Комендант сделал несколько шагов от порога, вытягивая вперед острое, с удлиненным подбородком лицо будто принюхиваясь к чему-то, и остановился посреди хаты.

— Мои солдатики, вижу, уже успели погреть свои животы, — проговорил комендант по-немецки и окинул глазами солдат и стол. Он всего лишь дотронулся взглядом до Марфы — и она вздрогнула, затем посмотрел на лавку, где стояли наполненные через край миски с белой квашеной капустой и красными солеными помидорами. Сглотнув слюну, комендант промолвил таким же тихим, даже угодливым голосом:

— О, госпожа Глухенька гостеприимная хозяйка.

В хате никто не пошевельнулся, не дохнул. Комендант прошел к столу, вернулся к порогу, потирая руки и не выпуская ремешка. И, вдруг обернувшись, гаркнул во всю силу своих легких и горла:

— Пферфлюхте швайн!

Он кинулся к Марфе — она стояла около кровати с ребенком на руках, бледная, не чуя ни ног, ни рук, только ощущала теплое тельце девочки — и с размаху ударил ее ладонью по щеке.

Собака гавкнула и тихонько, жалобно заскулила; девчушка дернулась у матери на руках и обхватила ее голову ручонками, сдвинув на ней платок.

Марфа ойкнула, всхлипнула широко открытым ртом, будто набрала воздуху для того, чтобы закричать, но вдруг сдержалась и только посмотрела на коменданта большими карими горящими глазами.

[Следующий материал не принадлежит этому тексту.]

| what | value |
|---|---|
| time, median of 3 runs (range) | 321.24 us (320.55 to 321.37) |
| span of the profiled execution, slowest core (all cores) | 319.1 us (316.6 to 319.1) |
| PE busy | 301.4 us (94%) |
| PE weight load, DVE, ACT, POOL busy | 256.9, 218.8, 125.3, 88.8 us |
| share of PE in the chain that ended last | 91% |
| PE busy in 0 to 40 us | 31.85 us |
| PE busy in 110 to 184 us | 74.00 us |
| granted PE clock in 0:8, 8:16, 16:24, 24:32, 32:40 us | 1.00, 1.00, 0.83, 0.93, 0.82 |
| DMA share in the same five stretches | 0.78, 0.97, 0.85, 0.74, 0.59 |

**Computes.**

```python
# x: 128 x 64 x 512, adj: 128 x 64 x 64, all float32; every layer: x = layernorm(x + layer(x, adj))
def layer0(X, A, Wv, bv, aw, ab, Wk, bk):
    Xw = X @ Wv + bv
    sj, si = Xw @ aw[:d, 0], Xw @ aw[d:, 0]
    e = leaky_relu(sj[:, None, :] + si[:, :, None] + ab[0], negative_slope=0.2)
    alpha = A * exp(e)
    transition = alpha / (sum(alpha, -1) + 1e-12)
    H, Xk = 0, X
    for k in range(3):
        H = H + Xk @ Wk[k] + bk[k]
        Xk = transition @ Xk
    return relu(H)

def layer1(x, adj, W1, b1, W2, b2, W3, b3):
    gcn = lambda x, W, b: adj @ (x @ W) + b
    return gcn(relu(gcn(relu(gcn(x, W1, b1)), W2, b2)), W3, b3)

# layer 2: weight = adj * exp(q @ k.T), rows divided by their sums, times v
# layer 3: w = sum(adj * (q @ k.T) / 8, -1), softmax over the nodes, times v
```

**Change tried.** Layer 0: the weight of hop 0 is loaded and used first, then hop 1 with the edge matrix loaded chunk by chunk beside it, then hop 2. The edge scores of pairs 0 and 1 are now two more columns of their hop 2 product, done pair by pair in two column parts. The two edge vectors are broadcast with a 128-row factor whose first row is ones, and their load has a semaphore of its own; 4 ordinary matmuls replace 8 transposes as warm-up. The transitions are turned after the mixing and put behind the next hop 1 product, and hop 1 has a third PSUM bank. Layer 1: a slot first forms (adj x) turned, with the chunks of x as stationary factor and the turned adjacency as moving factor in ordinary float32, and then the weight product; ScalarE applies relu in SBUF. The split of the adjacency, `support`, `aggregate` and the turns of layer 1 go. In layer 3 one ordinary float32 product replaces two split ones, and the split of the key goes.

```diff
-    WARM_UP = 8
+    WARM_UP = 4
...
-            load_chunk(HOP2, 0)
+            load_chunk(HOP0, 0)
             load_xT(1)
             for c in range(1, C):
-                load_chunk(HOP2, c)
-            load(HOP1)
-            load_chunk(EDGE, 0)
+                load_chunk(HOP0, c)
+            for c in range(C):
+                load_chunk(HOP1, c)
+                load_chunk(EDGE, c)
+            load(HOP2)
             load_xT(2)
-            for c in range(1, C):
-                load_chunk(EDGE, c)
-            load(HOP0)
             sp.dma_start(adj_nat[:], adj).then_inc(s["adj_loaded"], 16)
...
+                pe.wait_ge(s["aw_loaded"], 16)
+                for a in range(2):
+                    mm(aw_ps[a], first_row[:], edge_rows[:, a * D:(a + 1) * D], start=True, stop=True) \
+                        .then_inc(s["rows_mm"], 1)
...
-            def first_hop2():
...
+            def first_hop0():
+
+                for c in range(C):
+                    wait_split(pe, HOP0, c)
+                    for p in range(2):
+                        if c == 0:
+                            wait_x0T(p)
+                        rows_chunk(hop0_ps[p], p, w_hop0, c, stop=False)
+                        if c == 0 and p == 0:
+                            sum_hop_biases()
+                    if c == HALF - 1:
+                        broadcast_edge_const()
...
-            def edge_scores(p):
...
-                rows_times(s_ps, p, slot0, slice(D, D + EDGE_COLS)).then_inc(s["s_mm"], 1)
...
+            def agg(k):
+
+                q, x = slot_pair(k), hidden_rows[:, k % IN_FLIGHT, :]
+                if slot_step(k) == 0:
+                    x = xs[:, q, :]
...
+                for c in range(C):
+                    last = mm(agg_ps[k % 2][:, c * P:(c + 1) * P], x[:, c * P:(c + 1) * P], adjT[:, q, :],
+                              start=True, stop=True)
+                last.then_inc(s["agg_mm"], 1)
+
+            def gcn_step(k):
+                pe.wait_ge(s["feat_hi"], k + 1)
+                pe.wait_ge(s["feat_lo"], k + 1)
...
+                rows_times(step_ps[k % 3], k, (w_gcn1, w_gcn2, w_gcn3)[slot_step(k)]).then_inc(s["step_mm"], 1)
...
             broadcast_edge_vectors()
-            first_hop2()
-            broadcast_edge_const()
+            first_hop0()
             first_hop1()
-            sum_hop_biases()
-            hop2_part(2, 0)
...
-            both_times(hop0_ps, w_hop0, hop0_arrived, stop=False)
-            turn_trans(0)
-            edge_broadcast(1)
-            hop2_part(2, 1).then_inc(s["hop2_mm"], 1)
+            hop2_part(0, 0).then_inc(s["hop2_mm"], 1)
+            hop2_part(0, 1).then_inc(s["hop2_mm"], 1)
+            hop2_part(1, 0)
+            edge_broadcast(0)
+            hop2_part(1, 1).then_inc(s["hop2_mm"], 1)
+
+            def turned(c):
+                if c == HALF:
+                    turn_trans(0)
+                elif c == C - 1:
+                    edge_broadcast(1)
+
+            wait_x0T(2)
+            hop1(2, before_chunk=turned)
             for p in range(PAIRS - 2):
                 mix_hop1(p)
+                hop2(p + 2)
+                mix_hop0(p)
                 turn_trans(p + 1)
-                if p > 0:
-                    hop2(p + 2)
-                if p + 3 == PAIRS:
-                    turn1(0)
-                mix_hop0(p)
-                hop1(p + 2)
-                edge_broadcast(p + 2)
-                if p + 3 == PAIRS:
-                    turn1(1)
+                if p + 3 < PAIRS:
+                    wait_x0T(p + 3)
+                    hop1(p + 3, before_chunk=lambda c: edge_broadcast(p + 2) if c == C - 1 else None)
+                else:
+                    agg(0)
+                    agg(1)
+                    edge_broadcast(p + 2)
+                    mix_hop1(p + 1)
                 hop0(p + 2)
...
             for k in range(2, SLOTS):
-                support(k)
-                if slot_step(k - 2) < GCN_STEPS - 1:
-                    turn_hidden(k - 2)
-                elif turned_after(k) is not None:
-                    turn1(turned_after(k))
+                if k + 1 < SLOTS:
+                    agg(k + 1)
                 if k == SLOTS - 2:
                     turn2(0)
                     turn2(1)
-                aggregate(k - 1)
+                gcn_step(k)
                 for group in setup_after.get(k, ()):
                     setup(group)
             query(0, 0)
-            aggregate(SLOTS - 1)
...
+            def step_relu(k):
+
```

Комендант теперь стоял перед ней вплотную, широко расставив ноги и заложив руки за спину. В такой позе он чувствовал себя очень сильным и уверенным в своем превосходстве. Он пожирал Марфу своими прозрачными, совсем белыми и пустыми от бешенства, неживыми глазами и, захлебываясь, говорил что-то по-немецки. Изо рта брызгала слюна, на губах закипала белая пена.

Марфа по-прежнему глядела ему в глаза, в страхе думая только о том, что теперь будет с ней и ребенком, моля о возвращении Петра. Коменданта просто обжигал этот твердый взгляд карих Марфиных глаз, и он, видя, что его слова, его взгляд, его вид не производят впечатления на женщину, выхватил парабеллум и ударил ее рукояткой в скулу.

Марфа покачнулась, вскрикнула, в глазах у нее потемнело, ей показалось, что она куда-то проваливается; покрепче прижала к себе ребенка, чтобы не выпустить его из рук.